Member of the Legislative Assembly of Quebec for Huntingdon
- In office 1874–1892
- Preceded by: Thomas Sanders
- Succeeded by: George Washington Stephens

Personal details
- Born: January 4, 1834 Pictou, Nova Scotia
- Died: January 14, 1917 (aged 83) Montreal, Quebec, Canada
- Party: Liberal

= Alexander Cameron (politician) =

Canadian politician

Alexander Cameron (January 4, 1834 - January 14, 1917) was a physician and political figure in Quebec. He represented Huntingdon in the Legislative Assembly of Quebec from 1874 to 1892 as a Conservative and then Liberal member.

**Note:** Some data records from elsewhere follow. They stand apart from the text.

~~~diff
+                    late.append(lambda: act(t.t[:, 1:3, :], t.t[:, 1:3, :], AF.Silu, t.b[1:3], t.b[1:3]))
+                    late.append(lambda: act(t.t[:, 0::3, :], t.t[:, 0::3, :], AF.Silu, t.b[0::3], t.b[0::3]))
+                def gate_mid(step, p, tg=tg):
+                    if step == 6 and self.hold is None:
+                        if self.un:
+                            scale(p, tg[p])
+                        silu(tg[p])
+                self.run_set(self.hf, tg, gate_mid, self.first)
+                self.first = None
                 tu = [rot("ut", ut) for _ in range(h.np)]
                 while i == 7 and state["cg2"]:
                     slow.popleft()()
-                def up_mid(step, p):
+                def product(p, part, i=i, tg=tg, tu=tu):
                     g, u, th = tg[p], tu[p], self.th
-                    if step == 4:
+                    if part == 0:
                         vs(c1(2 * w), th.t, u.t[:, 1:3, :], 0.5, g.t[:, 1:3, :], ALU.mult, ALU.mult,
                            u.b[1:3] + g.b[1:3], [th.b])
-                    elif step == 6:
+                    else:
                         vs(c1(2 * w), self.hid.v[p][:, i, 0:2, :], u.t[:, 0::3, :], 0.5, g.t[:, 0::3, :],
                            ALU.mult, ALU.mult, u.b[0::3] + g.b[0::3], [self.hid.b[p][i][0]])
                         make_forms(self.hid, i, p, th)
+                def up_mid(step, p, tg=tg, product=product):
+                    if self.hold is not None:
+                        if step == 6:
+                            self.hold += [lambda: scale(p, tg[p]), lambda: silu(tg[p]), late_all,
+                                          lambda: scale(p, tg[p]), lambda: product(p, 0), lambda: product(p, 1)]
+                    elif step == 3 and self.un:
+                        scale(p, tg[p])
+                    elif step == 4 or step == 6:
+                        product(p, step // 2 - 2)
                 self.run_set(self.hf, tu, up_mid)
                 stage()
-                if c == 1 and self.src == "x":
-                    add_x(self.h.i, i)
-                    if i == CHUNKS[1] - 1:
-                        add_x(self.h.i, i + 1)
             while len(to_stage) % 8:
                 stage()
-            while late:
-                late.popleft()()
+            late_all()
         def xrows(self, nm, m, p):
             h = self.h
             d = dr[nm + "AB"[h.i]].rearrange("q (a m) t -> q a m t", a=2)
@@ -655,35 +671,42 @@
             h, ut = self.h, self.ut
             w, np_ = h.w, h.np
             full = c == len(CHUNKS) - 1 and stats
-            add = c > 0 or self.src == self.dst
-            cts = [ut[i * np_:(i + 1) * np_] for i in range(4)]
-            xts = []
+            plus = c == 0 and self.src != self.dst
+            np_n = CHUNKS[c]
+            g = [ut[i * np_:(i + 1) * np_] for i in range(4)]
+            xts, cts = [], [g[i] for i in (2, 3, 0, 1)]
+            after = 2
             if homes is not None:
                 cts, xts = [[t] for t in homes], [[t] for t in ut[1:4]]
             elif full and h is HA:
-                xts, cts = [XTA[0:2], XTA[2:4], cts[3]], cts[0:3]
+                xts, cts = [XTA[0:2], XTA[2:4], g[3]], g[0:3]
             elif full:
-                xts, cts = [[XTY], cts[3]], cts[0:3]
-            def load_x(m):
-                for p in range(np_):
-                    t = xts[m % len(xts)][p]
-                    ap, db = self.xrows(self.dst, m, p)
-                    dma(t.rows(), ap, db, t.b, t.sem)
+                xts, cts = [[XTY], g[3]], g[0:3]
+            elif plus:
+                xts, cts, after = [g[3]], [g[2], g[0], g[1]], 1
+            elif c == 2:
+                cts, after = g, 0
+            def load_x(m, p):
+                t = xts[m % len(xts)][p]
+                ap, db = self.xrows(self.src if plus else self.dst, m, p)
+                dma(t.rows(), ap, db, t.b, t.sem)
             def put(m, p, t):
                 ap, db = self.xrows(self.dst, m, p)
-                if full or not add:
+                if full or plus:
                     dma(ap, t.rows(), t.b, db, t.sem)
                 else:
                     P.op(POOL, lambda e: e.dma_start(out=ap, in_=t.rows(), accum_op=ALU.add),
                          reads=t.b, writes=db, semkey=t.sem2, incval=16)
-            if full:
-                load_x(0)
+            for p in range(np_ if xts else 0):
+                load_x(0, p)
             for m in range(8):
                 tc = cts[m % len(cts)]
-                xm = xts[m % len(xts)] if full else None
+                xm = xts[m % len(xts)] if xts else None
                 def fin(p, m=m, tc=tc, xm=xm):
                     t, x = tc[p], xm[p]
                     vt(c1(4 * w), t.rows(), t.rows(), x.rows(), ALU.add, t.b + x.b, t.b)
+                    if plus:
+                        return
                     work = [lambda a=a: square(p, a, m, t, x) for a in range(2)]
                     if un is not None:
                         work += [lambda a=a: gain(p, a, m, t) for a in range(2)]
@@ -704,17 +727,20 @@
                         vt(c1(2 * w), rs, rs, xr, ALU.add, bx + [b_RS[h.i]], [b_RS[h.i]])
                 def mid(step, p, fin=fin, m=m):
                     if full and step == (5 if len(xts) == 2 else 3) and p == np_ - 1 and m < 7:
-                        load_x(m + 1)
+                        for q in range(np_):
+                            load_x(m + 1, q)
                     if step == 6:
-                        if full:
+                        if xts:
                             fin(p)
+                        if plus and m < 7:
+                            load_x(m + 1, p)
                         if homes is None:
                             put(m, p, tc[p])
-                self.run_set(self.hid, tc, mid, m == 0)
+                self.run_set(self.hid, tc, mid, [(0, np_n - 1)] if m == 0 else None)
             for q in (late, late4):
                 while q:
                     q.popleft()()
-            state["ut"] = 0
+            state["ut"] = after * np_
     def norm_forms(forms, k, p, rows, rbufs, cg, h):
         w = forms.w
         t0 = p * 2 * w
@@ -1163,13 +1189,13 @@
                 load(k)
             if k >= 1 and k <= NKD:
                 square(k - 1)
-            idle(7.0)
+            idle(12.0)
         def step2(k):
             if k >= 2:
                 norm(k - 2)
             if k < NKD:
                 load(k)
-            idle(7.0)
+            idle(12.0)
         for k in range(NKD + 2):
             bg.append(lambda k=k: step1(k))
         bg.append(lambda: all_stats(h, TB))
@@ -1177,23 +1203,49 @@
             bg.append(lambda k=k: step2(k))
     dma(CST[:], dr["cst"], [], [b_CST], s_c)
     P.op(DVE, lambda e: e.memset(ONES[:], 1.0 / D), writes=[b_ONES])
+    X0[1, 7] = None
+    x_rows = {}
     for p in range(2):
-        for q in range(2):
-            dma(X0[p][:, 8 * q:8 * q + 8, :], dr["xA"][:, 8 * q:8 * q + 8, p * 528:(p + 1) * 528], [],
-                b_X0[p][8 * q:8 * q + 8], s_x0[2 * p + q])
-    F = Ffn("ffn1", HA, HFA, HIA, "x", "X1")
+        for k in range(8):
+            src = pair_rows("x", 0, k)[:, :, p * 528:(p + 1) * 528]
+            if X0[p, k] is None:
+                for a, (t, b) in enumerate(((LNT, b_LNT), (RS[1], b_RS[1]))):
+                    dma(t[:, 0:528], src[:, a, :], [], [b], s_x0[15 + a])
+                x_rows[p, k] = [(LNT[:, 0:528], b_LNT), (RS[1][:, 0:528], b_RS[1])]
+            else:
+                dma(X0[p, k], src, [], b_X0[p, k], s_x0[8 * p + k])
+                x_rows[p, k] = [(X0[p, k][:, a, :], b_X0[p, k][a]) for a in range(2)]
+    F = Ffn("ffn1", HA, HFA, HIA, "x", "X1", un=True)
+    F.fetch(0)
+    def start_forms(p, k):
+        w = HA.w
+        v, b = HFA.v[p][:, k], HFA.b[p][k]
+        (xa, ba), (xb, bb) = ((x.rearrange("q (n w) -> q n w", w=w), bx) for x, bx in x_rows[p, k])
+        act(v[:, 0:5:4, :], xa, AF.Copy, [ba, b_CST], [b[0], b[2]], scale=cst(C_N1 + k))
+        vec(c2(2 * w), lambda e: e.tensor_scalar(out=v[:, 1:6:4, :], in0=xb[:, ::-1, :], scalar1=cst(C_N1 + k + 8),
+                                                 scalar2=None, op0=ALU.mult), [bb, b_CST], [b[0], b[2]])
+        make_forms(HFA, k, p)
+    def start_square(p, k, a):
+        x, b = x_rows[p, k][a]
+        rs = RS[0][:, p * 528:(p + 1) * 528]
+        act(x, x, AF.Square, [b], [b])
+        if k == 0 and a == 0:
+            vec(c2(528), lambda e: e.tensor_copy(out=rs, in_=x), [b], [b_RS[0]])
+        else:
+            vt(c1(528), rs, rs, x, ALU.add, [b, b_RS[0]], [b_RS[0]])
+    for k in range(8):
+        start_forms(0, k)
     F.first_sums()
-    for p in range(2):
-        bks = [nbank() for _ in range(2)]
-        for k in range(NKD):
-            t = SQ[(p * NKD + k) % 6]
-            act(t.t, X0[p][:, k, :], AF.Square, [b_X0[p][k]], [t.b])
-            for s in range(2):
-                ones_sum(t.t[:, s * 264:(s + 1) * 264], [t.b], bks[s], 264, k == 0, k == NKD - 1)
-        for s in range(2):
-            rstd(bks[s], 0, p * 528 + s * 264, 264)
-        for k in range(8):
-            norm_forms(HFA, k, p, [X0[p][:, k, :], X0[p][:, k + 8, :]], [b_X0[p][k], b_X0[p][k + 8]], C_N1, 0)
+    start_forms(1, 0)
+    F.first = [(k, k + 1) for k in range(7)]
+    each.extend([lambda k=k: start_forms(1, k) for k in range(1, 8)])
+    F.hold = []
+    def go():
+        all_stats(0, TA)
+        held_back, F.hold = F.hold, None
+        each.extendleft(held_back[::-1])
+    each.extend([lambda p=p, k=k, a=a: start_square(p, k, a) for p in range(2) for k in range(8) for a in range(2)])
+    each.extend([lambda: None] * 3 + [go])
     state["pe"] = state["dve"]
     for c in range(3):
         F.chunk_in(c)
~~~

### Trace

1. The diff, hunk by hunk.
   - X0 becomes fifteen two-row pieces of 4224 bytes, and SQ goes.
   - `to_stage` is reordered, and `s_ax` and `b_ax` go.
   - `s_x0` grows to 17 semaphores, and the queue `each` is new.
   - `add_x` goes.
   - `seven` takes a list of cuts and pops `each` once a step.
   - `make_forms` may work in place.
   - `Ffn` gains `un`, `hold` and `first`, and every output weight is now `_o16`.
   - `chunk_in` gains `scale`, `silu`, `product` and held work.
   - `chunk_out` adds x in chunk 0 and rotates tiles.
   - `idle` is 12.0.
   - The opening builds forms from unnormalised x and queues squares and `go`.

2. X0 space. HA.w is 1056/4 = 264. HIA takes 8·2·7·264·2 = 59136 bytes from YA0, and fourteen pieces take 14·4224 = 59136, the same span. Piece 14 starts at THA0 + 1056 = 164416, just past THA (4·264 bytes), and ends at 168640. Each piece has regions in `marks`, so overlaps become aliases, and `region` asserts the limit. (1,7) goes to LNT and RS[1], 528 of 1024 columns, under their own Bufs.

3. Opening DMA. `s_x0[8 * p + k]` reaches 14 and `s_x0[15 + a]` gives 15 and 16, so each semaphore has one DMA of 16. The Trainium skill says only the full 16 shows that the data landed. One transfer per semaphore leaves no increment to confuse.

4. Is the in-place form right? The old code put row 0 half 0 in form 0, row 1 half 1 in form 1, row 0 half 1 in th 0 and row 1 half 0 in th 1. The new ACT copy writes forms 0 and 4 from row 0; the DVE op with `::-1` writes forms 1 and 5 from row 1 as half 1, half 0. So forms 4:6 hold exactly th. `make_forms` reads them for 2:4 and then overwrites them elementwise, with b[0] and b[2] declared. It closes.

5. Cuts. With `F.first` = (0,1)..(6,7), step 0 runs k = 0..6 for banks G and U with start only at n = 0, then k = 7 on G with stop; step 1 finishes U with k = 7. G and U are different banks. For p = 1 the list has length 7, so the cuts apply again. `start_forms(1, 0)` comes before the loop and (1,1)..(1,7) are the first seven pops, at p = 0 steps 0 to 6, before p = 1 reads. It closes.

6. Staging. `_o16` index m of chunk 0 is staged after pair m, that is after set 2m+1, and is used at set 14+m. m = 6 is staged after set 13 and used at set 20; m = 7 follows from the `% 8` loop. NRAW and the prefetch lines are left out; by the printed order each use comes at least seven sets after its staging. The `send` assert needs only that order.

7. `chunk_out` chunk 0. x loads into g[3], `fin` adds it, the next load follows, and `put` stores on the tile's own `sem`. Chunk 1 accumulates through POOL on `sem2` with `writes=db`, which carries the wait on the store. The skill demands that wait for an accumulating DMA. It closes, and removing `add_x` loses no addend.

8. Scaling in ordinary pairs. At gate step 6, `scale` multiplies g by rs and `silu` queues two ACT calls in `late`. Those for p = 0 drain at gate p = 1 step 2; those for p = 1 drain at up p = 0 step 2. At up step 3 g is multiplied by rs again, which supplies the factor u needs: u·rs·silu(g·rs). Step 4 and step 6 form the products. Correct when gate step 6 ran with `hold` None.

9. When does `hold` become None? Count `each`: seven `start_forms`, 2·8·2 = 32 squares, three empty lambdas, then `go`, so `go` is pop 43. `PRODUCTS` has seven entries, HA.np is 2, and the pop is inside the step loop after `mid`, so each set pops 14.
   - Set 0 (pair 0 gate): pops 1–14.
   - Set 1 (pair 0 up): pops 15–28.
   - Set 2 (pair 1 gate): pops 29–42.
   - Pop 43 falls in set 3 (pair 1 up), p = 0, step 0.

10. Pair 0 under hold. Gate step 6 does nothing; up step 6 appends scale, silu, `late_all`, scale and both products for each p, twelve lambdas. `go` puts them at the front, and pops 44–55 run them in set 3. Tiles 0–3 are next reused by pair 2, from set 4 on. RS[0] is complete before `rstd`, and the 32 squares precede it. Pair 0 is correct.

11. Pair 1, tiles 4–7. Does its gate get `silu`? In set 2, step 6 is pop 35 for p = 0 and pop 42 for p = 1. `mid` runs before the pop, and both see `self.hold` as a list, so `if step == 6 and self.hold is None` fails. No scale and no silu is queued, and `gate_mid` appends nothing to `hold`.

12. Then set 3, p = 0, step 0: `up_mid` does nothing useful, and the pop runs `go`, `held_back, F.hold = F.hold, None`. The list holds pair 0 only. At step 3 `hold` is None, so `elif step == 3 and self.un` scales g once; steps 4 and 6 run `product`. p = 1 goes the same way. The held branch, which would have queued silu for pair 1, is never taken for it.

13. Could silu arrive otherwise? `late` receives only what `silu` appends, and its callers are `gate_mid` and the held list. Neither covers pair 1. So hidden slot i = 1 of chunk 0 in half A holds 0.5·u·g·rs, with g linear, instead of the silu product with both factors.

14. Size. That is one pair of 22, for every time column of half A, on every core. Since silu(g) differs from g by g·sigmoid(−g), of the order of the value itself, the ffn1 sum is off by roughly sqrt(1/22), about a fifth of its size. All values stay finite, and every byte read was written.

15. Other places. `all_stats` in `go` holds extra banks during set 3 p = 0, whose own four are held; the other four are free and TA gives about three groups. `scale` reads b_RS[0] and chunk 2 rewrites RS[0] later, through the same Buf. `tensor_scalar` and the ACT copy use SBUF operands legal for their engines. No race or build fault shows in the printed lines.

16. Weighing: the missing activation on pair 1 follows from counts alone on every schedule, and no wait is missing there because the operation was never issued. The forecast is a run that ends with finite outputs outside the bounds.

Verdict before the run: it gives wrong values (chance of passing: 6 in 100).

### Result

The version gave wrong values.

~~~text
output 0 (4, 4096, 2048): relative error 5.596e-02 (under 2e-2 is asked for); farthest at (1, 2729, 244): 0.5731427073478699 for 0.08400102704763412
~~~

He was born in Pictou, Nova Scotia and educated at the Pictou Academy and the University of Glasgow. In 1866, he married Elizabeth McKenzie Wallace. He qualified to practise medicine in 1875 and set up practice in Huntingdon. Cameron served as a surgeon in the militia. He served as mayor of Huntingdon from 1870 to 1887 and was warden for Huntingdon County in 1882. He also served as a member of the Council of Public Instruction for Quebec. Cameron was first elected to the Quebec assembly as a Conservative in an 1874 by-election held after the death of Thomas Sanders. He was reelected in 1875 as a Liberal; that election was appealed but he won the by-election that followed in 1876. Cameron was defeated when he ran for reelection in 1892 and 1897. He died in Montreal at the age of 83.